- _Records from a collection_
——

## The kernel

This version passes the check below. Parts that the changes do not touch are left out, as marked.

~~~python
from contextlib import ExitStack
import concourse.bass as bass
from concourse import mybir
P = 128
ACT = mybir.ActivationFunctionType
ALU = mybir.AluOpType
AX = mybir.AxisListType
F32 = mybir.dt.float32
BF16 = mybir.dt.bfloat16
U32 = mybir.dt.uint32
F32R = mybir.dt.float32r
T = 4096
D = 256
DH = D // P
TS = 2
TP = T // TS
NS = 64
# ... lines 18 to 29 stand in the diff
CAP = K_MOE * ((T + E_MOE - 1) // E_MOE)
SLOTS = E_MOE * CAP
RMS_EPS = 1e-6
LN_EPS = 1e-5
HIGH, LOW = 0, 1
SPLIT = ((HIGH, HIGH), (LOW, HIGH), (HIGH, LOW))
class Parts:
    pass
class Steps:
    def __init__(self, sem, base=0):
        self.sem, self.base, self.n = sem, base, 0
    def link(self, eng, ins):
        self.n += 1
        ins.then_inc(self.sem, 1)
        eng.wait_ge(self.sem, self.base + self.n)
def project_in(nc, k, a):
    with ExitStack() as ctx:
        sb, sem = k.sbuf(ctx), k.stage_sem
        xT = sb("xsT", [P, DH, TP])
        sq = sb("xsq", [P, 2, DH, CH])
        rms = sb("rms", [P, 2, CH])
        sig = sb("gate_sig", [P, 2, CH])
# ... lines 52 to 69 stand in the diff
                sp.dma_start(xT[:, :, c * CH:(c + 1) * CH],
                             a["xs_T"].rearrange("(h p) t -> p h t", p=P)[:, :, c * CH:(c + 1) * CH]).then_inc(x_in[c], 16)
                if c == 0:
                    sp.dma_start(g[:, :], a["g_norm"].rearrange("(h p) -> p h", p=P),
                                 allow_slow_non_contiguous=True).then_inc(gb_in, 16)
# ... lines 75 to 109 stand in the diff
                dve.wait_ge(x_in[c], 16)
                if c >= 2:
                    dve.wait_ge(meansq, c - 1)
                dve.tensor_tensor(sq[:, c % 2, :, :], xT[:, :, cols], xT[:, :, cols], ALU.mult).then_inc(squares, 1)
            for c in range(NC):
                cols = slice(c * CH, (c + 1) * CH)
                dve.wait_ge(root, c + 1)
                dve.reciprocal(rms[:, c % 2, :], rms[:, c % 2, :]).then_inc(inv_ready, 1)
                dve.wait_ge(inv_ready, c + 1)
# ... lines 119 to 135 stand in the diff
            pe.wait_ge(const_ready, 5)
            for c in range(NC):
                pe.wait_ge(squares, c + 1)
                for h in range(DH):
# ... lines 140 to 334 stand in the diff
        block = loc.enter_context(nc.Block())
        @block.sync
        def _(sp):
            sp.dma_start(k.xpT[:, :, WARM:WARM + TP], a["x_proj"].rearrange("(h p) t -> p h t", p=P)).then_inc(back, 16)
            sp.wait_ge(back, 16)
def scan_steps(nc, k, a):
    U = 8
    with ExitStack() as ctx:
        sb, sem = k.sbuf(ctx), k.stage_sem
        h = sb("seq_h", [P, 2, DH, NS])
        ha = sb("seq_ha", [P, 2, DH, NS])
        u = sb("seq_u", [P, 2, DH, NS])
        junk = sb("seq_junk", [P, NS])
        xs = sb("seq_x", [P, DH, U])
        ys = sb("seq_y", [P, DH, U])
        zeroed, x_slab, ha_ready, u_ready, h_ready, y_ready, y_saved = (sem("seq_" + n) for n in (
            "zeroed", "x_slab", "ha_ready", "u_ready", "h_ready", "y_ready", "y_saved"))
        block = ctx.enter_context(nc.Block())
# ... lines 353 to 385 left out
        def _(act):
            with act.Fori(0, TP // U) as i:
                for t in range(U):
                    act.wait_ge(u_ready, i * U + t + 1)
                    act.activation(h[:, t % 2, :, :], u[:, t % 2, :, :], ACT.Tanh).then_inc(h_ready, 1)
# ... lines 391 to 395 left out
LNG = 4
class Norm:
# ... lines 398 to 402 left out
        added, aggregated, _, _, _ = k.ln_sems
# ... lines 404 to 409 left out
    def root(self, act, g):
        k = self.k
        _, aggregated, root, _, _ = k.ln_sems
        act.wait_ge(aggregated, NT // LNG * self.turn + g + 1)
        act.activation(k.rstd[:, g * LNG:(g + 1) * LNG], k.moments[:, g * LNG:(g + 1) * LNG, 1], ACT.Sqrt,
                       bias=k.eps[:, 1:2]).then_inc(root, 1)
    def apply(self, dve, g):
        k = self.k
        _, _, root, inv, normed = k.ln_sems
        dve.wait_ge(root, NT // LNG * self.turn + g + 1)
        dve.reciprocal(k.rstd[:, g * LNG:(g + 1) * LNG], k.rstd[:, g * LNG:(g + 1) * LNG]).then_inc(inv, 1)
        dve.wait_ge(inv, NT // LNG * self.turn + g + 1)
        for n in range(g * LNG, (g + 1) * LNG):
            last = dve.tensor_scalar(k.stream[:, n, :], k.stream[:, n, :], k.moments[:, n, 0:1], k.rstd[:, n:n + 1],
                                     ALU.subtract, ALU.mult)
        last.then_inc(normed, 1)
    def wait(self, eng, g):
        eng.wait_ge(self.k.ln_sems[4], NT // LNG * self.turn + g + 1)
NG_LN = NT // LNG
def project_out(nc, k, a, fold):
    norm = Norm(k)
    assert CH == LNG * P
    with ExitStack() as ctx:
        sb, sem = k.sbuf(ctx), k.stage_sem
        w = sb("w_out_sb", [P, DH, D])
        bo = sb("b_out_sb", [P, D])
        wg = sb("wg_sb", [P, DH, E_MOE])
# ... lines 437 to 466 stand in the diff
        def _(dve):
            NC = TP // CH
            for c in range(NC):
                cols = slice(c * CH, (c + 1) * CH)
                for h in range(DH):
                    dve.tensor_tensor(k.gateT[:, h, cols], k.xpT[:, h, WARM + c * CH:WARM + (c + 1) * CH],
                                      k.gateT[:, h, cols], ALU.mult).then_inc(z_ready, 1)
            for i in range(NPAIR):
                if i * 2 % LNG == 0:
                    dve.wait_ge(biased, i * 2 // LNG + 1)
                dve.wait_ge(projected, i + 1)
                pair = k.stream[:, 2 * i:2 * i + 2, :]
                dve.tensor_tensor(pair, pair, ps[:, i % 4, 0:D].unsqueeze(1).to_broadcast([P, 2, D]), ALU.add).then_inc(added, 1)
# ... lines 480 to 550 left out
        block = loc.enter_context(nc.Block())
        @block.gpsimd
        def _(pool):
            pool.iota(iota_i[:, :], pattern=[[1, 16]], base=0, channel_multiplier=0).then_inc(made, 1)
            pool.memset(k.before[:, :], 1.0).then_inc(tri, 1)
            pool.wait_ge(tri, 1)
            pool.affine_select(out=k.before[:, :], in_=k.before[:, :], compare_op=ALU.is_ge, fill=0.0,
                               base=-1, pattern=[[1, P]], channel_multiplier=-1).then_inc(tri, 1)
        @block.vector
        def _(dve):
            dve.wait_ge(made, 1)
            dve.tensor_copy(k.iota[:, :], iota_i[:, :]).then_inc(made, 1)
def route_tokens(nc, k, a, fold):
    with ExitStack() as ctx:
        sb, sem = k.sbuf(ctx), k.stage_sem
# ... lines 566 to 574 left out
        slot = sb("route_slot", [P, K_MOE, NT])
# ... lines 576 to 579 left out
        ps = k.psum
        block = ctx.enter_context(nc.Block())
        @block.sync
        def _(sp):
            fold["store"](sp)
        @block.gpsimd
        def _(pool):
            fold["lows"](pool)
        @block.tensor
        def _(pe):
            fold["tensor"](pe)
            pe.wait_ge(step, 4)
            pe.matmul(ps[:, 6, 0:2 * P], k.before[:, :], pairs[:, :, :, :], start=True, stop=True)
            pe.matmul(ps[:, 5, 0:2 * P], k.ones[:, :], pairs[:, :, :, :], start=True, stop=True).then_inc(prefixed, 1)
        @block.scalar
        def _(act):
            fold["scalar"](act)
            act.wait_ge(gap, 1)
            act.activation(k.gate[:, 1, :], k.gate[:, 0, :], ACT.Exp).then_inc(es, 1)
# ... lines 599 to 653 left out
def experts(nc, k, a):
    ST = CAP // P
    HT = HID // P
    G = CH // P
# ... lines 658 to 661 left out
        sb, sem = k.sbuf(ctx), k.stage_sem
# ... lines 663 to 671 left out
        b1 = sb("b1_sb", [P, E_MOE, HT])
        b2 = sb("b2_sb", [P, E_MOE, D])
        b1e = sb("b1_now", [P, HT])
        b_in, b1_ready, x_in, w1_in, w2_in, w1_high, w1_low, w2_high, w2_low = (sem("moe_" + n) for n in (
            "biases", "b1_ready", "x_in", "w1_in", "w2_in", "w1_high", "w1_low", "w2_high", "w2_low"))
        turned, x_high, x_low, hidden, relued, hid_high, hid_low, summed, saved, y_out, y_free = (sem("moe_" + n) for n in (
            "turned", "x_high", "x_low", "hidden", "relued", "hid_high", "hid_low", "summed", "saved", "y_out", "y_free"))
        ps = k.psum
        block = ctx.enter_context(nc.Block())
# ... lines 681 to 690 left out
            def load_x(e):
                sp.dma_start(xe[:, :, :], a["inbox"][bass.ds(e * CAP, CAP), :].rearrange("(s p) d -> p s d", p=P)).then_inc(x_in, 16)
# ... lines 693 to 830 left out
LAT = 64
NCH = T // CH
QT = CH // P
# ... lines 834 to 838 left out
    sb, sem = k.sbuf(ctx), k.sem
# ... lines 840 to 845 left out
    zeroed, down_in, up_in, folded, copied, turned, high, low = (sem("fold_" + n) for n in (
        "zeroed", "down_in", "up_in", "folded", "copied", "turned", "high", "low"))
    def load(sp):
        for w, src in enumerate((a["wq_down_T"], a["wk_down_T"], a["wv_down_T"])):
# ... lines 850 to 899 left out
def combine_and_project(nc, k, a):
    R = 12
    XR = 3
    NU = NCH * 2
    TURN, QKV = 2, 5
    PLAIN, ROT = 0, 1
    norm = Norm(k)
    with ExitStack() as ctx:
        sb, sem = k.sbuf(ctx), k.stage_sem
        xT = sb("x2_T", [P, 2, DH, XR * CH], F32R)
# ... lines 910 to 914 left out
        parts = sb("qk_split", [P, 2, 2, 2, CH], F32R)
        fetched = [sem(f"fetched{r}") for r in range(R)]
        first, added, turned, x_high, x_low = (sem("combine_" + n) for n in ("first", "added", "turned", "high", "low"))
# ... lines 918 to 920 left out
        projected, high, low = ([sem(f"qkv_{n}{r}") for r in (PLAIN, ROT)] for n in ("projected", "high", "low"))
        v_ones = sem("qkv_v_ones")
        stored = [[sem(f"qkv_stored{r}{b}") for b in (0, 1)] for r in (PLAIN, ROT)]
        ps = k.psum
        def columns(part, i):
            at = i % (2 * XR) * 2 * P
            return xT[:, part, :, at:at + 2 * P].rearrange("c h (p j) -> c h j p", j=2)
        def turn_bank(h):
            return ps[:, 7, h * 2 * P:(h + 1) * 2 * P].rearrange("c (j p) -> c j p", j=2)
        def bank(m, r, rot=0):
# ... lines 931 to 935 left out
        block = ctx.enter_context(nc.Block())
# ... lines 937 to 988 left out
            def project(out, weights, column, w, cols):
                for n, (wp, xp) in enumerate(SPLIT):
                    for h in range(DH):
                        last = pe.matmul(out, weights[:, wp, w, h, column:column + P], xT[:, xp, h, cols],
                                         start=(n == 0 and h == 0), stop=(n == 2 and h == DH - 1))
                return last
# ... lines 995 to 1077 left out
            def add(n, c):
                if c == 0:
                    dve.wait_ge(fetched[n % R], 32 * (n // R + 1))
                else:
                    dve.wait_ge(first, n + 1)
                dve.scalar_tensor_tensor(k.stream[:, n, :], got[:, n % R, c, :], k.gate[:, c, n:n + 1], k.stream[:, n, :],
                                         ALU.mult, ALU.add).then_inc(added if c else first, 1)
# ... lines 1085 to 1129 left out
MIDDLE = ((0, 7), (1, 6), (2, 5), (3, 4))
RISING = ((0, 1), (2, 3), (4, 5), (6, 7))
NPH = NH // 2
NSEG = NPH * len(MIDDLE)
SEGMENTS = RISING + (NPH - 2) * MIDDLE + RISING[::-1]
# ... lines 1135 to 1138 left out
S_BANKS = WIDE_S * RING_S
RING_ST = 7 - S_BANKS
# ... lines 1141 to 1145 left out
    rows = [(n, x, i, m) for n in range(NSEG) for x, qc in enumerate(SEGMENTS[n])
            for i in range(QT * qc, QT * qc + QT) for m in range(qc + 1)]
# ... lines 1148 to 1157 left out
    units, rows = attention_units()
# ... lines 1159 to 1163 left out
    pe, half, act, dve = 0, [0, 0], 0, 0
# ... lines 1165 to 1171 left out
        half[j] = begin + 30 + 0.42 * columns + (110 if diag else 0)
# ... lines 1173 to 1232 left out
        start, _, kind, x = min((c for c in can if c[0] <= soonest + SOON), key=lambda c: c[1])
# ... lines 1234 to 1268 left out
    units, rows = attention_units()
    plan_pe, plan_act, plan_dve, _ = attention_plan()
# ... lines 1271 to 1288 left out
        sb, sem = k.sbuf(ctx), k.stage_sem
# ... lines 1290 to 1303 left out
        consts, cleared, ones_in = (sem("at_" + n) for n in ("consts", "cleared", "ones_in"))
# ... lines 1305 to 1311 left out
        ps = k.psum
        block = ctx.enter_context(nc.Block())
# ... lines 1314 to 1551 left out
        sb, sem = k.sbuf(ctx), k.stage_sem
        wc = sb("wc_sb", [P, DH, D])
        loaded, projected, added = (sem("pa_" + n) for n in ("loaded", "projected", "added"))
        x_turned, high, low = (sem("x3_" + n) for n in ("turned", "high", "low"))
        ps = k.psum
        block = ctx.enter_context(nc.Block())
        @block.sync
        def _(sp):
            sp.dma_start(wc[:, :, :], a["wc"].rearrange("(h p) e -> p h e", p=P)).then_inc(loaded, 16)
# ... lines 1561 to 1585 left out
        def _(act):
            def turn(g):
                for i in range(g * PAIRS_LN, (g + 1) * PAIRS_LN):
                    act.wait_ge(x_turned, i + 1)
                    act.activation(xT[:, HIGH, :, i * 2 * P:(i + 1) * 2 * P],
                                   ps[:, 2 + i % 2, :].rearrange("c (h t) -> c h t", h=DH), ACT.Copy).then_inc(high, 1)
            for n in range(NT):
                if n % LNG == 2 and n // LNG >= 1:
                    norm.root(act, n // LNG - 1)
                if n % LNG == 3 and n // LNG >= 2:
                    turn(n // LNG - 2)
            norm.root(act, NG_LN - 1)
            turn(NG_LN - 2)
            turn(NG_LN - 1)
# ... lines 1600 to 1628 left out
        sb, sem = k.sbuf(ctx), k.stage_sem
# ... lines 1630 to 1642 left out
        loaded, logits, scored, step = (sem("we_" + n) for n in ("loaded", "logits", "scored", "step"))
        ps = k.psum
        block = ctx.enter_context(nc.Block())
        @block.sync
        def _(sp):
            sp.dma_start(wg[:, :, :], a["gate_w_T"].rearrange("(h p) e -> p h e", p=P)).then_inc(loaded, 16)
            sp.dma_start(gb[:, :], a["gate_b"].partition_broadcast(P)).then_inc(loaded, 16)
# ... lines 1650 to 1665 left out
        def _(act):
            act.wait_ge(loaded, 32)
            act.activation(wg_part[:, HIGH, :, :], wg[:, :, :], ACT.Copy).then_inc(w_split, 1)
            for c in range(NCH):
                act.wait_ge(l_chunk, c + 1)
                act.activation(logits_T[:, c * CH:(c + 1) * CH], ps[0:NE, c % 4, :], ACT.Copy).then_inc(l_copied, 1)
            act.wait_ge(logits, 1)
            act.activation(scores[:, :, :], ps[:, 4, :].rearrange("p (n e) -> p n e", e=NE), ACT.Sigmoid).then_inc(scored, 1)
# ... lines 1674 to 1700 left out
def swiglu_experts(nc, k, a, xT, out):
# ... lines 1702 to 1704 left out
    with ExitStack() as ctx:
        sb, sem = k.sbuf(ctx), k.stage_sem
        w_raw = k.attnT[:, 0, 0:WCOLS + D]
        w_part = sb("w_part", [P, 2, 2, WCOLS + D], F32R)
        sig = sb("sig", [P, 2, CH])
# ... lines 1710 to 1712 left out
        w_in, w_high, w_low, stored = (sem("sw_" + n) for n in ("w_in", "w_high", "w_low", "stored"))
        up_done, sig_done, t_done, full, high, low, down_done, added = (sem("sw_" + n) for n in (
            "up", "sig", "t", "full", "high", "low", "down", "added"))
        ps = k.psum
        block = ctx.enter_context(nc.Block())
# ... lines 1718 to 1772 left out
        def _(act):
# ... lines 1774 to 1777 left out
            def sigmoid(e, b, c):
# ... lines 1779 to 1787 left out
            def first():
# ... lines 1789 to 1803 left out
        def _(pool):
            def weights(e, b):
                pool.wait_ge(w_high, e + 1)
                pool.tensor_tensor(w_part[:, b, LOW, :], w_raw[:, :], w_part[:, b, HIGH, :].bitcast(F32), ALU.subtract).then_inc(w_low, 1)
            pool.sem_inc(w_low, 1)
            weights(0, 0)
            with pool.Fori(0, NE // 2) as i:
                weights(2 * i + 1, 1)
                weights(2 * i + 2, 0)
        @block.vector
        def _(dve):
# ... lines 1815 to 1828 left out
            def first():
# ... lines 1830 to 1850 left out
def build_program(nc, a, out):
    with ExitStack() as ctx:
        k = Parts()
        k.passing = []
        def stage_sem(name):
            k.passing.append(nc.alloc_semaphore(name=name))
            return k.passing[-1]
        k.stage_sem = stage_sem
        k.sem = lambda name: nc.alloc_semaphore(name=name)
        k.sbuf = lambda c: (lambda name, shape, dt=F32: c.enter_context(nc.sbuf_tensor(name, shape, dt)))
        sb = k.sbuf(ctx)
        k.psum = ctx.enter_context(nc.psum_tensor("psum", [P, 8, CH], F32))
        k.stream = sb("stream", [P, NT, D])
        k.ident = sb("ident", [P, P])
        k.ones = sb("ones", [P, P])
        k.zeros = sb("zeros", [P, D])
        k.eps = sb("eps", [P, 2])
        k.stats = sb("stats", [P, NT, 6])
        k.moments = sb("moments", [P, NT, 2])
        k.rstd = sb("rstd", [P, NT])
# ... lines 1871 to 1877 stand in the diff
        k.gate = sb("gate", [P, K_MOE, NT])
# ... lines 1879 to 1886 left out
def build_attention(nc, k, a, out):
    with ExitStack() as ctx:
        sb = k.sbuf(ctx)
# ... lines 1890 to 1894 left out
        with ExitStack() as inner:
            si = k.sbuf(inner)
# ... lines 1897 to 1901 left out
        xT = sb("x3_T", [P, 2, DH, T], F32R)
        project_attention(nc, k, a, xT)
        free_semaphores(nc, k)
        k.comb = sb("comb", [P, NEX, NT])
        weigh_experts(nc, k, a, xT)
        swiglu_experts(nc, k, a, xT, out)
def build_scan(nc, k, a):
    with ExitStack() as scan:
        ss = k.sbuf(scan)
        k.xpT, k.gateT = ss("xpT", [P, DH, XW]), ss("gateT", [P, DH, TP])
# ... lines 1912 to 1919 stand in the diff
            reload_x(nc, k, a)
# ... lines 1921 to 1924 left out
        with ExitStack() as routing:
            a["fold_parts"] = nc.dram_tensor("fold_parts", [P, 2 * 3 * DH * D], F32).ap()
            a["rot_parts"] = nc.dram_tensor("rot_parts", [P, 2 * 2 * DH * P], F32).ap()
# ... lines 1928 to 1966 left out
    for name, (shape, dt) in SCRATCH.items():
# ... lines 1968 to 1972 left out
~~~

——

- _Problem description_
A single figure must be given: how many lines of the records above include the string "WCOLS".

- _Expected output_
2